When Good Tweets Go Bad – How Huggies Handled Father’s Day

Huggies had an interesting series of tweets for Father’s Day. Let’s explore them one at a time.

This tweet appeared on Thursday, June 16 and it centered upon everyone else’s Father’s Day pun: the dad joke. Most companies use the dad joke as its standard trope for Father’s Day, and it’s feeling threadbare. Sure, dads can be silly but so can moms. It’s important to find humor in each gender but dad jokes, dad bods – sometimes it gets a little old. Here Huggies isn’t just laughing with dads, it’s laughing at them.

But you’ll never find companies poke fun at moms. Never. Why must dads be the constant butt of jokes? There’s a lot more to men than playing the fool, which leads us to Huggies’ next few posts.

The next few tweets – one day before Father’s Day – followed a similar pattern. Any dad can relate to these, but you know what else they can relate to? Love. Sacrifice. Nurturing. Thoughtfulness. Involvement. Compassion. Empathy. Hope. Hard work. Success.

Consider the emotions and feelings which comprise fatherhood – it’s virtually endless. Following the same pattern year after year and only tapping into humor didn’t help Huggies connect with dads on a very deep level.
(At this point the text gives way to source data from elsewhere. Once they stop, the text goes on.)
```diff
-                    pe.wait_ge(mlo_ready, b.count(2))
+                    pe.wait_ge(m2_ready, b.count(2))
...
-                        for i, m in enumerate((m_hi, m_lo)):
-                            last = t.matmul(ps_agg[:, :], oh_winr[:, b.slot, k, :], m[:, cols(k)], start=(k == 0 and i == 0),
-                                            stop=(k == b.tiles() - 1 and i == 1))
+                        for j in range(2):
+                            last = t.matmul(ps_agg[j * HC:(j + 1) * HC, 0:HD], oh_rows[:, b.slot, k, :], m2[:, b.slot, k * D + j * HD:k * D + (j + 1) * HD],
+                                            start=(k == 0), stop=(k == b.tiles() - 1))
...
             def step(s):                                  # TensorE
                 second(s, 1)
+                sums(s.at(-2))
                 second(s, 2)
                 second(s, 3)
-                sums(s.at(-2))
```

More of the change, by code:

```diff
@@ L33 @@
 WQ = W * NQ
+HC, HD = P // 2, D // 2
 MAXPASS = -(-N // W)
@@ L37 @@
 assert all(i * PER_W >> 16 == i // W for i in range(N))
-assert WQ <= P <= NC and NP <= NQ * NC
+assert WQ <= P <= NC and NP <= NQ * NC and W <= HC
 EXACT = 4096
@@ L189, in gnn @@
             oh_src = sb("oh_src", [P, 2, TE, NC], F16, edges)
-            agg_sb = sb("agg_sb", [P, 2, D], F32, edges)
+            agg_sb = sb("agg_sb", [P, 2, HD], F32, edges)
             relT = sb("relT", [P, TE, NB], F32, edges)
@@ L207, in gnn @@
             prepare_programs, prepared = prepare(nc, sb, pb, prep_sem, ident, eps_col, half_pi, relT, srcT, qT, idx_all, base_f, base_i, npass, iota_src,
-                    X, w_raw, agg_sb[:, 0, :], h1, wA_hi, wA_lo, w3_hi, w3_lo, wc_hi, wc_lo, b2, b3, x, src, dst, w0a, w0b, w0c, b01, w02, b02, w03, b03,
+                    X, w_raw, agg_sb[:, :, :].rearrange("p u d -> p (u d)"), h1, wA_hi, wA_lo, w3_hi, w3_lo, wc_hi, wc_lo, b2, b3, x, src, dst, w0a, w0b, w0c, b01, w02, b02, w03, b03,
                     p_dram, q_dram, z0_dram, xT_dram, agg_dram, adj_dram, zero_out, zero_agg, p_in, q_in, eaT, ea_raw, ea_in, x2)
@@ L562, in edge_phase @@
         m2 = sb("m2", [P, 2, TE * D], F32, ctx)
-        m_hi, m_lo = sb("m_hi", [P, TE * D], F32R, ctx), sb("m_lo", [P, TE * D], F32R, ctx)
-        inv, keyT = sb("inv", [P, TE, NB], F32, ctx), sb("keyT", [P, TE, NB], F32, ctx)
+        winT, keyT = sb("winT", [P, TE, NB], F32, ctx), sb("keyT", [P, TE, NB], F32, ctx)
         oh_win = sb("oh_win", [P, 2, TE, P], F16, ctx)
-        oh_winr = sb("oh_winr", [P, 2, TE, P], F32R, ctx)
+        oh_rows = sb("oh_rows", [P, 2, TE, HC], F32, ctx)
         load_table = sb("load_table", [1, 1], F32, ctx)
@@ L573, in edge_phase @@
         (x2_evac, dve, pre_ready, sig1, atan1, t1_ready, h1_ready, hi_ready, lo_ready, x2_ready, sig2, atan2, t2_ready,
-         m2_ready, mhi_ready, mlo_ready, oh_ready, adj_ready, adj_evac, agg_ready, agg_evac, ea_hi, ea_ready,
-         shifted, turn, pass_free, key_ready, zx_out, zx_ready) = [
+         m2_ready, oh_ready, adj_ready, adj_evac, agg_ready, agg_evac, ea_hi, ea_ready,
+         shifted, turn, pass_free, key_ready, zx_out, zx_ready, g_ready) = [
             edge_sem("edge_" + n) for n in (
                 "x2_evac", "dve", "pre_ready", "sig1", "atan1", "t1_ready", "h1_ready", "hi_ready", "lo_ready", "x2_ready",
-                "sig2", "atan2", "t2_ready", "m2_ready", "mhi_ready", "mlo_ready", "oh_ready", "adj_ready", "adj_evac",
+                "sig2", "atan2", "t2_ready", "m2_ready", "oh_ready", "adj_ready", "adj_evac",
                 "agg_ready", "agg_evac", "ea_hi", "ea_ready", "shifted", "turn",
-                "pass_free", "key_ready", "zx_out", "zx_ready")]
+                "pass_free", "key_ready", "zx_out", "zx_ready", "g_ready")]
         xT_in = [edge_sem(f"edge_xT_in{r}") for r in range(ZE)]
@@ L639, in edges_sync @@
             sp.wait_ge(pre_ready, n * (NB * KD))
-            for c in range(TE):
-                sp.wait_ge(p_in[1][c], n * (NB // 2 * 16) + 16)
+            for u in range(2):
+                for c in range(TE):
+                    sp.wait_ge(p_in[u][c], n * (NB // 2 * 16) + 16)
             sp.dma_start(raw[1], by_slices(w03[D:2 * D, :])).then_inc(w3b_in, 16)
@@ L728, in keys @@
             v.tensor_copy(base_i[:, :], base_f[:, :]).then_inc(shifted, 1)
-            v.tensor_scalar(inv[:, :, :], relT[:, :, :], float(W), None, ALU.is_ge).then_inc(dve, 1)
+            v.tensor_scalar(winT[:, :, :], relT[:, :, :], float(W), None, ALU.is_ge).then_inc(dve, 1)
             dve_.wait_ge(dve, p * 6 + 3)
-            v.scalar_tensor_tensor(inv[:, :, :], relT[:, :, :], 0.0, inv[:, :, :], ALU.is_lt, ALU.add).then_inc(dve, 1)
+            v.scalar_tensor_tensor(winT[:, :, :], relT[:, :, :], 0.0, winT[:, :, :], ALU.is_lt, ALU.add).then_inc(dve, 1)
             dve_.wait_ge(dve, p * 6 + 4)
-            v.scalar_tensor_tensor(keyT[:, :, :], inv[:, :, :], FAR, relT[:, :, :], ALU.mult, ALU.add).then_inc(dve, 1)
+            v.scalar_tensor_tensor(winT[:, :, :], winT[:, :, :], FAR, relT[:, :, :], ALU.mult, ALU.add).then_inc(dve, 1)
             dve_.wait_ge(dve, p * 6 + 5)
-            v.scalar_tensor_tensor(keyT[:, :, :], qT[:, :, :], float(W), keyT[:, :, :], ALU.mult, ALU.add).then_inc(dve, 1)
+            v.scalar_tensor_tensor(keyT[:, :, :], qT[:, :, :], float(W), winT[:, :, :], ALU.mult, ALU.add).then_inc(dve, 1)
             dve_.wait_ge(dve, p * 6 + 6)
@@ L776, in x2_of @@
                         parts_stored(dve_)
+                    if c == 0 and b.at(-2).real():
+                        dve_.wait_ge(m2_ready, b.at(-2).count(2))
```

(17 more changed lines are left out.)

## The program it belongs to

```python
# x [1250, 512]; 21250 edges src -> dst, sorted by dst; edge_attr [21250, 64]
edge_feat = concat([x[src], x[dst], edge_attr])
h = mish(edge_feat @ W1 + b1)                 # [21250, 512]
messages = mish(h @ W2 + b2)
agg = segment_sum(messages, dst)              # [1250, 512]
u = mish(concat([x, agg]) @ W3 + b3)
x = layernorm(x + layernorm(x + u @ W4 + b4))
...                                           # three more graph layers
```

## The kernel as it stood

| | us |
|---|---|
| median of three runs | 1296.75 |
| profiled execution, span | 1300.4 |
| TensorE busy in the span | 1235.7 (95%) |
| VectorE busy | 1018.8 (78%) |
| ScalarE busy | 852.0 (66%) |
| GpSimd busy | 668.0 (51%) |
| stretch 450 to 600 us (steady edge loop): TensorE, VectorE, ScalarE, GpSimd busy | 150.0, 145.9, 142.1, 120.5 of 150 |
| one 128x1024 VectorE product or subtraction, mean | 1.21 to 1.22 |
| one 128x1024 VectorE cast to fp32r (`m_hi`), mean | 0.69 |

Huggies’ first tweet on Father’s Day seemed thoughtful and well-intentioned at first. However, it congratulated dads for performing a task one presumes is outside their scope. It implied that dads don’t braid hair. It assumed – because dads traditionally don’t have long hair – that dads have difficulty executing a braid.

In today’s modern world we constantly tell women and girls they can do anything, that there’s no glass ceiling. We cheer on women to become CEOs, physicists, presidents, astronauts and action heroes – but we suggest braiding hair is hard for men? Alas, sexism isn’t a one-way street.

Now imagine Huggies posting something like this on Mother’s Day: “To the moms learning how to play baseball with your boy, or build a deck, or work on the car, etc., for the first time: you’re doing great.”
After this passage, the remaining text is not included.